San Lorenzo se prepara para convertirse en uno de los principales puntos de monitoreo tecnológico de la Hidrovía Paraná-Paraguay. En la costa de la ciudad comenzó a instalarse una torre autosoportada de 75 metros de altura, que permitirá ampliar la vigilancia sobre el río Paraná y controlar el movimiento de embarcaciones y cargas en uno de los corredores estratégicos del comercio exterior argentino.
El proyecto es impulsado de manera conjunta por la Prefectura Naval Argentina y la Agencia Nacional de Puertos y Navegación (ANPYN) y forma parte de la primera etapa del Plan de Modernización Tecnológica de la Vía Navegable Troncal.
La elección de San Lorenzo no es casual: la ciudad se encuentra en el corazón del principal polo portuario y agroexportador del país, con un intenso movimiento diario de buques oceánicos, barcazas y otras embarcaciones vinculadas al transporte de mercaderías.
Una torre equipada con tecnología de vigilancia
La nueva estructura contará con cámaras de doble espectro, capaces de combinar imágenes convencionales con tecnología infrarroja térmica. Uno de los equipos centrales será una cámara Silent Sentinel de alcance medio, diseñada para operar tanto durante la noche como en condiciones de baja visibilidad.
El sistema permitirá detectar embarcaciones y movimientos sobre las cubiertas, aportando información para el control de la navegación y las tareas de seguridad en el corredor fluvial.
La infraestructura también incorporará un sistema de comunicaciones de misión crítica P25, con tecnología digital y encriptación, destinado a facilitar la coordinación entre las fuerzas que intervienen en operativos terrestres y fluviales.
Conexión directa con Puerto Gaboto y Rosario
Uno de los aspectos destacados del proyecto será la capacidad de interconectar distintos puntos de vigilancia.
La torre contará con una red de enlaces de microondas de alta velocidad, con cuatro antenas Ericsson, que permitirá establecer comunicaciones entre la dependencia de Prefectura en San Lorenzo, Puerto Gaboto y un destacamento de Gendarmería Nacional ubicado en Rosario.
De esta manera, el nodo sanlorencino pasará a formar parte de una red de vigilancia más amplia, destinada a mejorar el intercambio de información entre las fuerzas de seguridad que operan sobre el corredor.
Una infraestructura preparada para funcionar de manera permanente
La obra no se limitará a la instalación de la torre. El complejo tendrá una superficie asignada de 225 metros cuadrados, con una platea de hormigón especialmente construida para soportar la estructura.
El sistema contará además con un gabinete técnico, ventilación forzada, un grupo electrógeno de 30 KVA y equipamiento destinado a garantizar la continuidad operativa ante cortes de energía.
La autonomía resulta especialmente relevante para una infraestructura cuya función estará vinculada con la vigilancia permanente de la navegación y la seguridad del corredor fluvial.
Seguridad, navegación y control del narcotráfico
El proyecto busca reforzar diferentes dimensiones del control sobre la Hidrovía. Entre ellas aparecen la seguridad de la navegación, la supervisión del tránsito de embarcaciones y la detección de actividades ilícitas.
En particular, el sistema apunta a sumar herramientas tecnológicas a la lucha contra el narcotráfico y el contrabando, dos de los principales desafíos de seguridad asociados al movimiento de cargas por la vía fluvial.

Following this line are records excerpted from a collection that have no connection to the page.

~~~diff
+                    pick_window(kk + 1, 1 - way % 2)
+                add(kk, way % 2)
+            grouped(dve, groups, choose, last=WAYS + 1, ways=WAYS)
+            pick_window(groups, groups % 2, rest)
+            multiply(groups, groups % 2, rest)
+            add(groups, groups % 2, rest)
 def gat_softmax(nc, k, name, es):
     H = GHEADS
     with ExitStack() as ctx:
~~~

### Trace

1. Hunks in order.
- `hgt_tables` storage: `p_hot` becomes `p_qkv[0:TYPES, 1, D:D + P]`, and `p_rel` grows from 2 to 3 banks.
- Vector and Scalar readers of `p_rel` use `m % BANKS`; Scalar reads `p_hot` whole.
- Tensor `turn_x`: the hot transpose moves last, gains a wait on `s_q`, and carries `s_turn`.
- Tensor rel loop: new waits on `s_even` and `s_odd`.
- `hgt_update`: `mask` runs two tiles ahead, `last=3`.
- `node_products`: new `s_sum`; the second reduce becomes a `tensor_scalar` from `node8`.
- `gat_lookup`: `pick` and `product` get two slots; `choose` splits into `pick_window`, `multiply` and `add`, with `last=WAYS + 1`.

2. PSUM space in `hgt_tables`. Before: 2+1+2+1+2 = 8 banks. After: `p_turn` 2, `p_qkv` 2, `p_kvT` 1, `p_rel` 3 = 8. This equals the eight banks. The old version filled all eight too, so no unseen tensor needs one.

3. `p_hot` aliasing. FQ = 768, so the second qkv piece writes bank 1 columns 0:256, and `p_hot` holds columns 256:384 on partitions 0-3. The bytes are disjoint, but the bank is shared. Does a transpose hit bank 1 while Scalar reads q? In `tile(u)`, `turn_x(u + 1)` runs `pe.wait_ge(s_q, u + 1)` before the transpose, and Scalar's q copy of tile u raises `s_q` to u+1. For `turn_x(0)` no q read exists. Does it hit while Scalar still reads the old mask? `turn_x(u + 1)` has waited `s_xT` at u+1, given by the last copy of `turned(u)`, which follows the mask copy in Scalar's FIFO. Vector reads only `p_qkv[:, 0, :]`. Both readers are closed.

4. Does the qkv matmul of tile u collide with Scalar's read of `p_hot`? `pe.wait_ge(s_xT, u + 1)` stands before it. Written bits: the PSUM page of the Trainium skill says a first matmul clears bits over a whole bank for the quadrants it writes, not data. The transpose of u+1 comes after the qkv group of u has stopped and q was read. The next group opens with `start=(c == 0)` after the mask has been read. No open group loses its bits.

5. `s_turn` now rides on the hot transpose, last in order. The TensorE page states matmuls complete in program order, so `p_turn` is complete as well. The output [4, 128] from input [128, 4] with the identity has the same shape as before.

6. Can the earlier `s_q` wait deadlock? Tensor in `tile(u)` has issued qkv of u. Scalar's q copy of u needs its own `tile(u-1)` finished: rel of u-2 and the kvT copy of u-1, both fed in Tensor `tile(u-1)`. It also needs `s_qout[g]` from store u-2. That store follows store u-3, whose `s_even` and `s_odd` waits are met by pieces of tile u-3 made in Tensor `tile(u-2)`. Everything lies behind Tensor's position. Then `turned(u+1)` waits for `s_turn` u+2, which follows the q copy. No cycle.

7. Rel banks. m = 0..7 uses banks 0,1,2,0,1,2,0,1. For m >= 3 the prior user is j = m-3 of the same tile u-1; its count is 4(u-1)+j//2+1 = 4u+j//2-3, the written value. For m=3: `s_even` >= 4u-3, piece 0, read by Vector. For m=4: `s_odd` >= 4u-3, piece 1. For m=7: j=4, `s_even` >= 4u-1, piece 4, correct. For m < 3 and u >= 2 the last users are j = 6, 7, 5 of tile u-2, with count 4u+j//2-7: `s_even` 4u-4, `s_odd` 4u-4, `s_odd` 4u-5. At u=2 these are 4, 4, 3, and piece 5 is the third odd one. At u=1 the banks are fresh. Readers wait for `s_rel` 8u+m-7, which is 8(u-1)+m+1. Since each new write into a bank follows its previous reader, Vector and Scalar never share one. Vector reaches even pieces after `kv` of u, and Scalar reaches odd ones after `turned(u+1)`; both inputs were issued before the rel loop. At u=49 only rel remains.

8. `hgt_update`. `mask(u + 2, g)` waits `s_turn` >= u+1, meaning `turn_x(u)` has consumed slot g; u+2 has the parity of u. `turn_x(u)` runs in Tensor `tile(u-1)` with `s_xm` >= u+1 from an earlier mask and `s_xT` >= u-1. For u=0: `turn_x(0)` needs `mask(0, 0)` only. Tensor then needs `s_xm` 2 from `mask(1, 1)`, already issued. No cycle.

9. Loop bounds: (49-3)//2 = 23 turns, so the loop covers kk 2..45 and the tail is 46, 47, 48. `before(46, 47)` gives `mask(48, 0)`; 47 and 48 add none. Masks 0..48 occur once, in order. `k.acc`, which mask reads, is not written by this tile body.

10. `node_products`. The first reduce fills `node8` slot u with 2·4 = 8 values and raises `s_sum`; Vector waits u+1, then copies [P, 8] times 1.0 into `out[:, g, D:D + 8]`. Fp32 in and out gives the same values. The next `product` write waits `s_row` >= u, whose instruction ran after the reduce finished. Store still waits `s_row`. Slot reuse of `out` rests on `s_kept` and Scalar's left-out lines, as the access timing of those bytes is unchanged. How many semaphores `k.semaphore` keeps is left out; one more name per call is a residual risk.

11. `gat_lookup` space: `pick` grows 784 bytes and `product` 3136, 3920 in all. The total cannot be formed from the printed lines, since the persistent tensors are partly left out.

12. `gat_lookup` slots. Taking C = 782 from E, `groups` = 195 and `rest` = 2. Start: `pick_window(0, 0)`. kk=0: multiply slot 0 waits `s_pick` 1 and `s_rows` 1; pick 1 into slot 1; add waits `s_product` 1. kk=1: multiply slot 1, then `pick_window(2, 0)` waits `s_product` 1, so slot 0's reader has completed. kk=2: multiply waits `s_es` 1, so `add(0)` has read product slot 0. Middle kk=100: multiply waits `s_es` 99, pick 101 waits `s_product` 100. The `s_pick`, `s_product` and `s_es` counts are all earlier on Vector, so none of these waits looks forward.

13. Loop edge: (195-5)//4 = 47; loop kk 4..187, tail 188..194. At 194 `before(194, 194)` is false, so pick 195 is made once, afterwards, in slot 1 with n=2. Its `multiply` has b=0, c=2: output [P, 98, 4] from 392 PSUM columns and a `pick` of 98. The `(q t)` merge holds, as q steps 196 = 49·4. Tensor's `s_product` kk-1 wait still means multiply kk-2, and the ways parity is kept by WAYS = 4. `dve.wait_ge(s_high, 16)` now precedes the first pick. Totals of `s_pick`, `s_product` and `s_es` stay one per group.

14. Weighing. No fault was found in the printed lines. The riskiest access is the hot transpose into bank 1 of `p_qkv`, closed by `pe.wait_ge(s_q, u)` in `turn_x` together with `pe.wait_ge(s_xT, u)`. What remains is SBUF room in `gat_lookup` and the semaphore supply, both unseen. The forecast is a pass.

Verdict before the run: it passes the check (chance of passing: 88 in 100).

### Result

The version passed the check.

Las imágenes obtenidas por el sistema podrán ser monitoreadas desde las centrales operativas de Prefectura, integrando el nodo local a una estructura de vigilancia de alcance nacional.
San Lorenzo, en el centro del mapa de la Hidrovía
La instalación de esta infraestructura coloca nuevamente a San Lorenzo en un lugar estratégico dentro del esquema logístico nacional.
Por las terminales portuarias ubicadas en esta zona se mueve una parte sustancial de las exportaciones agroindustriales argentinas, mientras que el Paraná concentra un flujo permanente de embarcaciones que conecta el complejo productivo del centro del país con los mercados internacionales.
La torre de 75 metros será, en ese contexto, mucho más que una estructura de vigilancia: constituirá un nuevo nodo tecnológico para monitorear uno de los corredores por los que circula buena parte del comercio exterior argentino.
El proyecto forma parte de una estrategia de modernización de la Vía Navegable Troncal que busca incorporar tecnología al control estatal del corredor, en paralelo con las tareas de mantenimiento y navegación que se desarrollan sobre esta vía estratégica.